The cannabis revolution is in gear in a big way to kick off 2021. We began suggesting the space could be set to power into a fresh cyclical bull market since September of last year when we started looking for a run into and out of the November election, when a multitude of new states would likely shift toward greater legalization.
They did. It did.
In short, the ETFMG Alternative Harvest ETF (NYSEARCA:MJ) has rising over 65% in the past three months. One stock that might finally be ready to get on the radar for market participants – and potentially make up for lost ground – is Sugarmade Inc (OTCMKTS:SGMD), a rapidly growing force in California’s vertically integrated cannabis space.
The company has become a leader in the cannabis delivery space and is quickly working to glom together an internal vertical that solves costs associated with supply chain dynamics in an industry that penalizes companies unable to fuse cost structures to a vertical supply solution. Based on recent company communications, we could see coming announcements that present such a solution.
To help put that story together, the company recently put out an insightful letter to its shareholders that suggests this vertically integrated path is precisely what lies ahead, with further end market expansion to boot.
Outward and Upward
Sugarmade Inc (OTCMKTS:SGMD) is an interesting player. The company made huge gains in its topline growth last year due its investment in BudCars, a leading force in the cannabis delivery space. That investment happened very early in the year and included a lot of operational hands-on day-to-day investment by SGMD management to help foster growth.

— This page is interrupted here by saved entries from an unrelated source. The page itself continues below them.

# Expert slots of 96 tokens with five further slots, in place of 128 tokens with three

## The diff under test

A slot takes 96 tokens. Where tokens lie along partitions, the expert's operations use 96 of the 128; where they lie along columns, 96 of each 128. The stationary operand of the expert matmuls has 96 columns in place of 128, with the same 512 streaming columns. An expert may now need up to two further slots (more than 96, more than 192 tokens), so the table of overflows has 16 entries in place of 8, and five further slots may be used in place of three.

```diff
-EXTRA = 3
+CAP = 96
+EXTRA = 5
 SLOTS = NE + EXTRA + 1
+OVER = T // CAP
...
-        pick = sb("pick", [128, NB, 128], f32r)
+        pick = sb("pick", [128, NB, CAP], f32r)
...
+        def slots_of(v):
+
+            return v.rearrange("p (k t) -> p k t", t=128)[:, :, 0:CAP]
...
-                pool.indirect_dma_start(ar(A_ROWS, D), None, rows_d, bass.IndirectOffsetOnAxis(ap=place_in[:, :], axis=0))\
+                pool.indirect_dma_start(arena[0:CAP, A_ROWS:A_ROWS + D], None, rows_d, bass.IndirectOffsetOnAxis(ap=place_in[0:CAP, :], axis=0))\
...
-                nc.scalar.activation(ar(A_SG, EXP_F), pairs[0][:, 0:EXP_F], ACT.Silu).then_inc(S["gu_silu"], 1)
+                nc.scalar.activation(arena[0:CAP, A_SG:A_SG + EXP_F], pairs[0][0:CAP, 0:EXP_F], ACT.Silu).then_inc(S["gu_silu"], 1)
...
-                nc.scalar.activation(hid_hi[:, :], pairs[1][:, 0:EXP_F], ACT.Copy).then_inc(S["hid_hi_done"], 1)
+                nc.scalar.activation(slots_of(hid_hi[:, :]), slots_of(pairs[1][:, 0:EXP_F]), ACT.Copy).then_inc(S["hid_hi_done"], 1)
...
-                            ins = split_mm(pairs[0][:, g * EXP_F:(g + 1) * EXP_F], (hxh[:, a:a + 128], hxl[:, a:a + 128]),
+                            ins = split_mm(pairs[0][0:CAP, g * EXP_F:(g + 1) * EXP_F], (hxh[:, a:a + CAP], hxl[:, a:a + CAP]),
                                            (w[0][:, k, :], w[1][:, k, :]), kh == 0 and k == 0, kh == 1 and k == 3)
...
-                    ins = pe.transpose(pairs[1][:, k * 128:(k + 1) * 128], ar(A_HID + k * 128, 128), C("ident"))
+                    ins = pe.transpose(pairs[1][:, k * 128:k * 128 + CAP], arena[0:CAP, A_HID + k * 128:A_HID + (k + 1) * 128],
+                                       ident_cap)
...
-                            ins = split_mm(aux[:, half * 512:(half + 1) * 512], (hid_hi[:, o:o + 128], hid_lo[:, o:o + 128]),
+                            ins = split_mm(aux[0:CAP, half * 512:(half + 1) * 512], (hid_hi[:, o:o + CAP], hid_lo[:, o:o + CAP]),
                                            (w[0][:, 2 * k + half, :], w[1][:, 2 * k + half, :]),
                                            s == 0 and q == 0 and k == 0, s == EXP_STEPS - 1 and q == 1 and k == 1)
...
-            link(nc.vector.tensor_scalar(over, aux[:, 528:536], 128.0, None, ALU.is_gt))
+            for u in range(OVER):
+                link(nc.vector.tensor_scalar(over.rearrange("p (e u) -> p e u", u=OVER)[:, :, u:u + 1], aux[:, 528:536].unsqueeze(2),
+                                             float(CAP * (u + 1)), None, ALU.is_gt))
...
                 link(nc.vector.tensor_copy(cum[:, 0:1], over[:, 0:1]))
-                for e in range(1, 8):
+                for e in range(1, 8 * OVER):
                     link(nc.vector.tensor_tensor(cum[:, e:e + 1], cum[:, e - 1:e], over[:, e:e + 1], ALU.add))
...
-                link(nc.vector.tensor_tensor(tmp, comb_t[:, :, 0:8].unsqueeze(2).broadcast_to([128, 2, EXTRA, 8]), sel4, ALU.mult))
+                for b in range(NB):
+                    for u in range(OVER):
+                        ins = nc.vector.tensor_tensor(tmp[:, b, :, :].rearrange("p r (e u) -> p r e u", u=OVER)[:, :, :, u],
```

Throughout the year, that paid off handsomely, with massive month-over-month jumps on the topline on the order of 50-100% regularly.
Now, the company appears ready to focus on the next stage of its plan: to verticalize its in-house supply chain to optimize margins.
To wit, as noted in the shareholder letter distributed yesterday, Jimmy Chan, the company’s CEO, noted:
“We would like to express our gratitude for your patience and commitment as we continue to steer Sugarmade into what we hope will be a leadership role in the rapidly growing cannabis marketplace as a vertically integrated farm-to-door solution for cannabis consumers.
“2020 was a landmark year for Sugarmade as we established, through our capital and operational investment in Budcars, a cannabis delivery service, a distinct and increasingly vertical model for delivering top cannabis-based products to a growing marketplace. We believe this marketplace remains insufficiently supplied and inconsistently accessible for consumers who want more reliable quality and greater convenience.”
That suggests a clear focus on verticalizing the model to a far greater extent. The letter goes on to detail some of the advantages:
“In addition, we continue to verticalize our model, creating a full farm-to-door structure that expect to produce high-quality branded cannabis products positioned in a vertical in-house supply chain. We expect that this will provide Sugarmade with optimal margins. We believe that we will also be better able to make use of 280e tax deductions related to production once we have a more vertical structure in place… With our vertical vision coming together, our advantageous brand development positioning, and an increasingly promising macro context, we are very excited about the year in front of us.”
Sugarmade Inc (OTCMKTS:SGMD) is interested in getting more for less. That’s the point of all strategic planning at the end of the day – it’s about growth, sure, but the big point is the eventual bottom-line pay-off.
The company notes that verticalizing its supply chain can introduce wider margins and critical efficiencies driven by basic cost and tax-related themes. This includes a better process for taking full advantage of tax incentives available to companies in the space. It’s hard to deduct for production of goods when you aren’t producing the goods.
And it should be reinforced that the world continues to get kinder and kinder to cannabis producers as the footprint of legal cannabis consumers continues to widen on a legal basis. That’s how all industries evolve over time. Cannabis is starting to drive serious tax revenues for states and possibly for the federal government over time. That puts a big carrot in front of lawmakers to nurture this golden goose. It’s a virtuous circle at this point, and it’s driving money into the space, which holds the potential to benefit the smaller players like SGMD who can show growth and an increasingly promising model.